I am a longtime lurker here and decided to post for the first time for some advice and support. A few years ago (about 4) I had a huge bout of health anxiety that lead to me losing my job and almost my life. I was so sure I was dying of everything and spent thousands on medical testing. I was at the doctors each week and was convinced I had cancer. For me it is always cancer and always stage 4.

Long story shorter, I had the following tests done within the past 4 years:

Multiple blood test
Breast ultrasounds
Chest x-rays
Oral surgeon consult (scared of mouth cancer)
Pelvic ultrasound internal and external twice
Colonoscopy
MRI of the brain

All these tests were normal for the most part (I have fibrous breasts and endometriosis)

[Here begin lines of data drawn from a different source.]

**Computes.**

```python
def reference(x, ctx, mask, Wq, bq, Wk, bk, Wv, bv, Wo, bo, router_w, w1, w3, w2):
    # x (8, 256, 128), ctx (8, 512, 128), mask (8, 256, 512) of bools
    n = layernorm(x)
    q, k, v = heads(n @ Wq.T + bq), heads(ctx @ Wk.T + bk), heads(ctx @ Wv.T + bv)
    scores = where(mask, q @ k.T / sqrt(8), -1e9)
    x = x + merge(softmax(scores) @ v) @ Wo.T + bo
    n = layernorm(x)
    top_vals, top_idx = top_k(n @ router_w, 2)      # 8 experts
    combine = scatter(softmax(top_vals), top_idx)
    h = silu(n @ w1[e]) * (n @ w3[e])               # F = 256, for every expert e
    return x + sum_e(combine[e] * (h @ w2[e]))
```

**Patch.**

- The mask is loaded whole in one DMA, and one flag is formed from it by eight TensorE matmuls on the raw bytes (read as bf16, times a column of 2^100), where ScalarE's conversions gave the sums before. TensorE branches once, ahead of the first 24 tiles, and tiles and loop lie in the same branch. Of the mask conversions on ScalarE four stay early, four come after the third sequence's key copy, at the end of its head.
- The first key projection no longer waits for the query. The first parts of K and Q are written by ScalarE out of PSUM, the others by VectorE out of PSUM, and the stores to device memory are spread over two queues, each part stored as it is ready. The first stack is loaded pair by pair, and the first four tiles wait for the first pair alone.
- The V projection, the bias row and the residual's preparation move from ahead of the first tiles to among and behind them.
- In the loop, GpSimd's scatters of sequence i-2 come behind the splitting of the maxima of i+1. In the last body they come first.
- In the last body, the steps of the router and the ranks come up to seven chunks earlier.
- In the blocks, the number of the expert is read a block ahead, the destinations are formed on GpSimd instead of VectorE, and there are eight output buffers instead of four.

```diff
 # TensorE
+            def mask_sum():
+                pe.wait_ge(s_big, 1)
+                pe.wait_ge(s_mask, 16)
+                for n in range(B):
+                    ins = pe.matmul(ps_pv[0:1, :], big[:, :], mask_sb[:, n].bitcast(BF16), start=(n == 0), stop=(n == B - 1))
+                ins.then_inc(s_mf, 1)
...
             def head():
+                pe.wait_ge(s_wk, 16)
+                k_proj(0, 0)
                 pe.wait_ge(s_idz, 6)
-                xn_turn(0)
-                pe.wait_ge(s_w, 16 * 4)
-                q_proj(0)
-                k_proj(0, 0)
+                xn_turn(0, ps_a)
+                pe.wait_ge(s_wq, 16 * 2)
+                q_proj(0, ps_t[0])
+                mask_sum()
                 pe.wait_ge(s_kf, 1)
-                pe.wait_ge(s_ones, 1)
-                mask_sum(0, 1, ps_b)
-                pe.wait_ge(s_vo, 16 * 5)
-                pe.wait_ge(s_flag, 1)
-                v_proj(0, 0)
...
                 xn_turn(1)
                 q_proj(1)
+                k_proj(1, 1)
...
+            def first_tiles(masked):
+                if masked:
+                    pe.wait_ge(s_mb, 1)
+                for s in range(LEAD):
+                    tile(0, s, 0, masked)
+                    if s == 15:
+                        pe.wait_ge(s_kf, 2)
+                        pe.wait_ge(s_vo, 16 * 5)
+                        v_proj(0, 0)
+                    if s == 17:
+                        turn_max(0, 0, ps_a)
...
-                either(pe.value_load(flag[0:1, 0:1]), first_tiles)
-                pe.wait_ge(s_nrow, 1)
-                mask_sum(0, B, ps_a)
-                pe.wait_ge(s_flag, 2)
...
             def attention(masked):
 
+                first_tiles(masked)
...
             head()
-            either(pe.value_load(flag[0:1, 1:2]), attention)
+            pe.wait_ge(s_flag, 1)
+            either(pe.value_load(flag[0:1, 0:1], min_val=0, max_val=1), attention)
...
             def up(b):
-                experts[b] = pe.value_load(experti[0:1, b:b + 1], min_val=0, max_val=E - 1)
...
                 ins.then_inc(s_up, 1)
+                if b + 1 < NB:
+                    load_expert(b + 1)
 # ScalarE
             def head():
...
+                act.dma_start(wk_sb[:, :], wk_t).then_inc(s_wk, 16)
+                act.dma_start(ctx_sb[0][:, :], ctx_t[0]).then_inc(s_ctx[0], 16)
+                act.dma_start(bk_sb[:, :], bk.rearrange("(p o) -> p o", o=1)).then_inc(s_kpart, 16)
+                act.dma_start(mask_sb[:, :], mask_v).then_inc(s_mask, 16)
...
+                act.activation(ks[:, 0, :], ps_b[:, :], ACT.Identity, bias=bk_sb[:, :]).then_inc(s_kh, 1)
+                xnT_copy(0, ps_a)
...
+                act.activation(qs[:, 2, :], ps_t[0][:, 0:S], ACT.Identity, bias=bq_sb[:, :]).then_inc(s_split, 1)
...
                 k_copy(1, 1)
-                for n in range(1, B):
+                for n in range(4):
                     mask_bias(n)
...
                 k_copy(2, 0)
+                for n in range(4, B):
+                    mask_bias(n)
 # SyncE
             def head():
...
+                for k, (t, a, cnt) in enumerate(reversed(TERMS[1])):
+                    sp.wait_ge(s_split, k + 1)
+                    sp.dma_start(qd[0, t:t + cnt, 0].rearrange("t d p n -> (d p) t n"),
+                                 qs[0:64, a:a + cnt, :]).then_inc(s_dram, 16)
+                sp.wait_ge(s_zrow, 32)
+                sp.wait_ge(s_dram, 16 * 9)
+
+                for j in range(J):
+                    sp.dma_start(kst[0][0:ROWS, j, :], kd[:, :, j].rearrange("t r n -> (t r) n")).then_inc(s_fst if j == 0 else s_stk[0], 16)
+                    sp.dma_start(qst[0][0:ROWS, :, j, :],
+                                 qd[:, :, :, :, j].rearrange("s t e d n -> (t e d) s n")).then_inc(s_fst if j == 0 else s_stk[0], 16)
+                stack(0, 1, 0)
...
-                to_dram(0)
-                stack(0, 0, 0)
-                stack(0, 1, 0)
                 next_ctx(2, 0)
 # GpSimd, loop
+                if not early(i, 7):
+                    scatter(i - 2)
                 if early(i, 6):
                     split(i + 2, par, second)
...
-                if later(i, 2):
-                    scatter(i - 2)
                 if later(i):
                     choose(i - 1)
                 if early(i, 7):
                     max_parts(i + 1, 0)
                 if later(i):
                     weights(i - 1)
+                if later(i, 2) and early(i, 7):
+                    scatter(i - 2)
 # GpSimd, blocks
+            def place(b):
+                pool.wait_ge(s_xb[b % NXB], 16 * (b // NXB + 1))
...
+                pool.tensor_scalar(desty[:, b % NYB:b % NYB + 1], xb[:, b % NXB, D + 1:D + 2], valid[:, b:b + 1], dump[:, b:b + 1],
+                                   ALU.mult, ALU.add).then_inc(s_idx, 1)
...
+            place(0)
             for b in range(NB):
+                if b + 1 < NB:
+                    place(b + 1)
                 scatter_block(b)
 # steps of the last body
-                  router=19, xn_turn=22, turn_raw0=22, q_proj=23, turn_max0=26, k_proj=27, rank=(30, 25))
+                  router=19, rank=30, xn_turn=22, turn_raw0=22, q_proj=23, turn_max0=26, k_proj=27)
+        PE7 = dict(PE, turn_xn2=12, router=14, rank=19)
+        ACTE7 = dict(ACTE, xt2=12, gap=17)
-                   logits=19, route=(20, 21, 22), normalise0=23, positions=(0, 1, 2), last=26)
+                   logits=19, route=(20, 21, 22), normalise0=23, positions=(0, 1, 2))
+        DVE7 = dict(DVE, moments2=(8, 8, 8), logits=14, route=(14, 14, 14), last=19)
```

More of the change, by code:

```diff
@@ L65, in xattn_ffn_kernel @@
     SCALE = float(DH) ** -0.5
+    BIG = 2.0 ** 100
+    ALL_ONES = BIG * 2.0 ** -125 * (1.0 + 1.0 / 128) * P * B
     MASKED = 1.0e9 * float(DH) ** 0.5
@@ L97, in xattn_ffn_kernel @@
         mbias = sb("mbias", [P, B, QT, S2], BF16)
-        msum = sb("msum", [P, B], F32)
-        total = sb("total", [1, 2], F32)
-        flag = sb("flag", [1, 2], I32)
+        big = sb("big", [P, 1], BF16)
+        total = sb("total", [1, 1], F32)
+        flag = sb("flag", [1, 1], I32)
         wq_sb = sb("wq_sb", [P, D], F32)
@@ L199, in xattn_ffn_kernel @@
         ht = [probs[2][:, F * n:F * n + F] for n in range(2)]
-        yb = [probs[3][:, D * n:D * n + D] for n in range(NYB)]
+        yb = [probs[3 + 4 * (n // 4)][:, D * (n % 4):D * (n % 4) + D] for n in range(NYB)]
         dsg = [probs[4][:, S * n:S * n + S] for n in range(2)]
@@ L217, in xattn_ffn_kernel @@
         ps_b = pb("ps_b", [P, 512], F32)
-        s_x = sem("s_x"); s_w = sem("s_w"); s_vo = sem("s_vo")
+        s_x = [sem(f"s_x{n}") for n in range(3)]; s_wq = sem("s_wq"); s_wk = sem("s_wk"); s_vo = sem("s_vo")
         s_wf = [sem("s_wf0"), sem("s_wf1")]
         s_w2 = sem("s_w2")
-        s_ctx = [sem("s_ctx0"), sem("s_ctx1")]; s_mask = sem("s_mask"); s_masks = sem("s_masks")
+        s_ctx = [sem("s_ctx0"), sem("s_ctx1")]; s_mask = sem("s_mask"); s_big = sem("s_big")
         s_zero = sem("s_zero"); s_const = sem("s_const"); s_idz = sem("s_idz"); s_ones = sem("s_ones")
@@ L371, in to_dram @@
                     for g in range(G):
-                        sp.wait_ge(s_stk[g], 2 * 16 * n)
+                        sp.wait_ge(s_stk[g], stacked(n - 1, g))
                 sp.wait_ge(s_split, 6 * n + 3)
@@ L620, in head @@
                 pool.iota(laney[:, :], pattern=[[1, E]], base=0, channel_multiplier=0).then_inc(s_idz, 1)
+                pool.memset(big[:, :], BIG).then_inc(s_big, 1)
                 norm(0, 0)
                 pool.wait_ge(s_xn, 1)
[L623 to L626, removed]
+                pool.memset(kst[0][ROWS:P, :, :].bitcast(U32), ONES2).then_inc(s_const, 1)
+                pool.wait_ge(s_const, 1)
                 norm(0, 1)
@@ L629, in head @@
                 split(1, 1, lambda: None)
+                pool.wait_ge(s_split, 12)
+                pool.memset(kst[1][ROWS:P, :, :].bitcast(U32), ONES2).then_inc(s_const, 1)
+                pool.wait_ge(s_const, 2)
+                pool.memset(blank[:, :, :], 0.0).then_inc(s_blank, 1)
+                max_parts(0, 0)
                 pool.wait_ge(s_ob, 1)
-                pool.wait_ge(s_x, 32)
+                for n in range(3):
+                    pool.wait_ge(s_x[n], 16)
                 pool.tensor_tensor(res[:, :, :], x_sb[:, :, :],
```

Here I am though 27 year old female medicated on SSRI and anti-anxiety meds in a rigorous nursing program trying to start my career and family and I have suddenly become obsessed again with bowel cancer. I have been diagnosed IBS diarrhea since my last bout of HA based on a clear and perfect colonoscopy. I have pain (dull) in my left lower abdomen only and I poke and prod looking for lumps. I have like squishy lumpy tissue in my abdominal wall and my GP assured me this was normal fatty tissue that most women have. She even told me she has lumpy tissue in her lower abdomen. This past week I have had soft bowel movements and several bouts of straight up diarrhea. I don't have blood, never have, and no unexplained weight loss. But with my anxiety my bowels are constantly moving and I go about 3 times each morning.

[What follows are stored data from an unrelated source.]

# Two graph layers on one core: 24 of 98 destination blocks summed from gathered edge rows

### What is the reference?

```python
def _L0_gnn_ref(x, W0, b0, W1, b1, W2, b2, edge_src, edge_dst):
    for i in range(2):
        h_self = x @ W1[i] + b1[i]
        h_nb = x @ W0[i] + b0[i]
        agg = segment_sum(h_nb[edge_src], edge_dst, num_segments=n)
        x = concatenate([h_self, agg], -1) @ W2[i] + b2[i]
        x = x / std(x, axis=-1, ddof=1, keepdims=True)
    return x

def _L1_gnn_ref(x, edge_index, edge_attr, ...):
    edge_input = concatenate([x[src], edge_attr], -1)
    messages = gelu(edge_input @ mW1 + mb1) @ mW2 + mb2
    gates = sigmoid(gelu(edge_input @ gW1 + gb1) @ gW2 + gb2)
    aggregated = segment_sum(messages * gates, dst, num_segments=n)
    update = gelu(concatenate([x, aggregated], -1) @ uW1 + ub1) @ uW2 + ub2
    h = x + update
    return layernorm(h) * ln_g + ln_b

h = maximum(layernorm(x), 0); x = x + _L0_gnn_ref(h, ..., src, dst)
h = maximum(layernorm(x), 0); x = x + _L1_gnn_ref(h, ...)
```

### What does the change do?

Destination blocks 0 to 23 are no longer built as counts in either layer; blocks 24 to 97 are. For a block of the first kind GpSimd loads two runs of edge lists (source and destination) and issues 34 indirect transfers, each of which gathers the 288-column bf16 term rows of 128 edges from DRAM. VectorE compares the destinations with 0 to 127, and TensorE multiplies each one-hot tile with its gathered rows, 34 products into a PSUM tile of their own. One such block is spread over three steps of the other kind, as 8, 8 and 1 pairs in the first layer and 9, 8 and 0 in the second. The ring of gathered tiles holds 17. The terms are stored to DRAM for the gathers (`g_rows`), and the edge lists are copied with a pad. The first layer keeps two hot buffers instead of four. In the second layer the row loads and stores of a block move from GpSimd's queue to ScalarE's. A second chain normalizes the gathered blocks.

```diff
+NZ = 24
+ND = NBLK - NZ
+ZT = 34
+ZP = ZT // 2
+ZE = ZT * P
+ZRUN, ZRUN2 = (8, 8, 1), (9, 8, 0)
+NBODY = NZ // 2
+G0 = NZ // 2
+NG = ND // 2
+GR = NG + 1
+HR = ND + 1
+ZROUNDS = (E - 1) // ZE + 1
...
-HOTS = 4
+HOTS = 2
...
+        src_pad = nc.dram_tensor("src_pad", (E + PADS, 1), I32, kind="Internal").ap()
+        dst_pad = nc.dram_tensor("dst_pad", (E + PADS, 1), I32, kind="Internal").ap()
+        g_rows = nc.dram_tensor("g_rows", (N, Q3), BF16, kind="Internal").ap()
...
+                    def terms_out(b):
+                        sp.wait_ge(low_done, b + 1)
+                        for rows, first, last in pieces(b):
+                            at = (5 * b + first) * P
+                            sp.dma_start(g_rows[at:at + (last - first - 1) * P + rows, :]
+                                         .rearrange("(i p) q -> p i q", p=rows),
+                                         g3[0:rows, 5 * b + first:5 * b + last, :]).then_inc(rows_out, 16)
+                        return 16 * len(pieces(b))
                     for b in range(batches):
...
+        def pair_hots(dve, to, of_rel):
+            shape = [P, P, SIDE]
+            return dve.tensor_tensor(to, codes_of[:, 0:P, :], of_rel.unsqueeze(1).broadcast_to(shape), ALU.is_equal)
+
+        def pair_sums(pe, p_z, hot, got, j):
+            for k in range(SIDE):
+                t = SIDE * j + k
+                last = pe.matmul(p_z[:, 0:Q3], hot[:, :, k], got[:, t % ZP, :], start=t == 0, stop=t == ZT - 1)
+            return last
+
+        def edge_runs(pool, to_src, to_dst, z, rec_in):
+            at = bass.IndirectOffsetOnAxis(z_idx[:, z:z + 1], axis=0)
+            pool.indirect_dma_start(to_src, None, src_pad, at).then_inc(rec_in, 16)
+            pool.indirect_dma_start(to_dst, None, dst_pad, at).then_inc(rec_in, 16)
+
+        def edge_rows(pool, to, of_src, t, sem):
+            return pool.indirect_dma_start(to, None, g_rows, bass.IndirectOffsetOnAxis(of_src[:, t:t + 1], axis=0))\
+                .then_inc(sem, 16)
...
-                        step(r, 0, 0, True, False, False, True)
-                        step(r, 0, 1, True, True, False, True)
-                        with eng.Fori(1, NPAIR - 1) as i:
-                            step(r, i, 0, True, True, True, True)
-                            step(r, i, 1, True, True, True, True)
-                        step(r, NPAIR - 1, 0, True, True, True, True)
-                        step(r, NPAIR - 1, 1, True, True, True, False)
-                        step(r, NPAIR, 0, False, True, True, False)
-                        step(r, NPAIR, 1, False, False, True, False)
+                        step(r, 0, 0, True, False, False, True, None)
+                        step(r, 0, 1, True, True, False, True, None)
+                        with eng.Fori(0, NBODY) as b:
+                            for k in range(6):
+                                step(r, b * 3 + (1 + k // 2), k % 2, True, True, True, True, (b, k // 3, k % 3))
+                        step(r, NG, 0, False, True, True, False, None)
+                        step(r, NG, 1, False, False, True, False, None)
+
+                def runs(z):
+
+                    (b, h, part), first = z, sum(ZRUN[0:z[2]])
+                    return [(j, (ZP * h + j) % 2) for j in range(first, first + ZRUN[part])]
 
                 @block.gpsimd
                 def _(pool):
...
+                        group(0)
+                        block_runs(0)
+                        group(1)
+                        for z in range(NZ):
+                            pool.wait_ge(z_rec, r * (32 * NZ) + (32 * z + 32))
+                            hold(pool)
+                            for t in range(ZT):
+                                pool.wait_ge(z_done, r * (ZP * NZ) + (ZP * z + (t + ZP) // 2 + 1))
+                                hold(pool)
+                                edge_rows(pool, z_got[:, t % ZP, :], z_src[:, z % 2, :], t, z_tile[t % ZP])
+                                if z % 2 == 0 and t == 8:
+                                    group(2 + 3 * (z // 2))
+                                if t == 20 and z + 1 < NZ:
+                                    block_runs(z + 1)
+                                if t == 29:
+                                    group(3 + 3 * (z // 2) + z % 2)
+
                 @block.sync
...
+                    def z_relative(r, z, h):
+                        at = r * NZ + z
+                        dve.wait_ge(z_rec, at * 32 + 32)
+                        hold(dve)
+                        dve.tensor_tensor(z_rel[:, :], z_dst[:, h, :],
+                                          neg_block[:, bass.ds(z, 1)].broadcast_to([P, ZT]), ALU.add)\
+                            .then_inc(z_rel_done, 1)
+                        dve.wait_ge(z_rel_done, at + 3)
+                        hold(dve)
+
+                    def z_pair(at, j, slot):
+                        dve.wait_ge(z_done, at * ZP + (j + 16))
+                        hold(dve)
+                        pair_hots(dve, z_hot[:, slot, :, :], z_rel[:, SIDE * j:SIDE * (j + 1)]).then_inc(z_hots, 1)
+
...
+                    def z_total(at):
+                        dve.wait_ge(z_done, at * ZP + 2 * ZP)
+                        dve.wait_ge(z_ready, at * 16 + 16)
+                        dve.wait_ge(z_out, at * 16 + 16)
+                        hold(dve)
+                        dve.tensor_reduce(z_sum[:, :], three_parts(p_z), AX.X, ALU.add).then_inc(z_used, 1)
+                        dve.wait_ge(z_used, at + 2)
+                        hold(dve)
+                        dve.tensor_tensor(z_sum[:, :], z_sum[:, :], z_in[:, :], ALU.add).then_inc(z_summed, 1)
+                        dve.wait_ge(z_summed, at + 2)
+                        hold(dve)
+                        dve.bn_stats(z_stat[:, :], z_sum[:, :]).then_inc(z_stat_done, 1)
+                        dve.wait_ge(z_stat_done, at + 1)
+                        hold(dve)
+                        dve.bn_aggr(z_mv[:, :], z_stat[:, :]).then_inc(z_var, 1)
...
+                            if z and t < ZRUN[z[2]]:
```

My questions are, if I had a clear colonoscopy 4years ago, am I safe to not request another one? I stupidly googled and found tons of tragic stories about people in their late 20s and 30s being diagnosed with agressive bowel cancer. It sent me over the edge and I have missed work for two weeks and feel paralyzed. My GP has done a rectal exam with an anoscope and a tummy exam. I am waiting on blood work which is making me FREAKED in case I am anemic.

Anyways help me please. Support or stories or just guidance would be great.